A Comparative Evaluation of Machine Learning Architectures for Early Multi-Disease Prediction and Clinical Diagnostics
Keywords:
Classification, Data mining, Disease prediction, Health care, Machine learning, Neural network, Random forest, SVMAbstract
Early disease detection is very important in modern healthcare because many serious illnesses are diagnosed only after they become severe. Diseases such as heart disease, diabetes, cancer, and kidney disease are responsible for millions of deaths every year across the world. Traditional medical diagnosis methods are often time-consuming, expensive, and sometimes unable to identify diseases at an early stage. Because of this, researchers are now focusing on machine learning techniques to help doctors make faster, more accurate decisions. This study examines the role of machine learning in predicting diseases using patient health data. Different machine learning models, including Decision Tree, Random Forest, Support Vector Machine, K-Nearest Neighbor, Logistic Regression, Gradient Boosting, and Neural Network, were applied and compared. Publicly available healthcare datasets were used for model training and testing.
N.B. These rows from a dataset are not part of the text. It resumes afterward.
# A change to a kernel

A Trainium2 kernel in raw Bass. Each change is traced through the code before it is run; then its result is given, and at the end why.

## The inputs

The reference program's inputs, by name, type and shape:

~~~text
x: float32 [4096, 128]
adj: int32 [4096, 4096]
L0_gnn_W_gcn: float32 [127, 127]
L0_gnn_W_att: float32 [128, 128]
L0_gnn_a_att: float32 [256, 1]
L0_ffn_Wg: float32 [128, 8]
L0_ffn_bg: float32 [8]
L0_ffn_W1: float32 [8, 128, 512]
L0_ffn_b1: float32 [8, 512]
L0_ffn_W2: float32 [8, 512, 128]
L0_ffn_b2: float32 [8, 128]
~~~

Before model development, data preprocessing methods such as handling missing values, normalization, and feature selection were performed to improve prediction quality. The models were evaluated using accuracy, precision, recall, and F1-score measures. The experimental results showed that the Neural Network model achieved the highest prediction accuracy of 93.1%, while Gradient Boosting and Random Forest also produced strong results with accuracies of 90.7% and 89.4%, respectively. The study demonstrates that machine learning can become an effective support system for early disease diagnosis and may help healthcare professionals provide timely treatment and reduce mortality rates.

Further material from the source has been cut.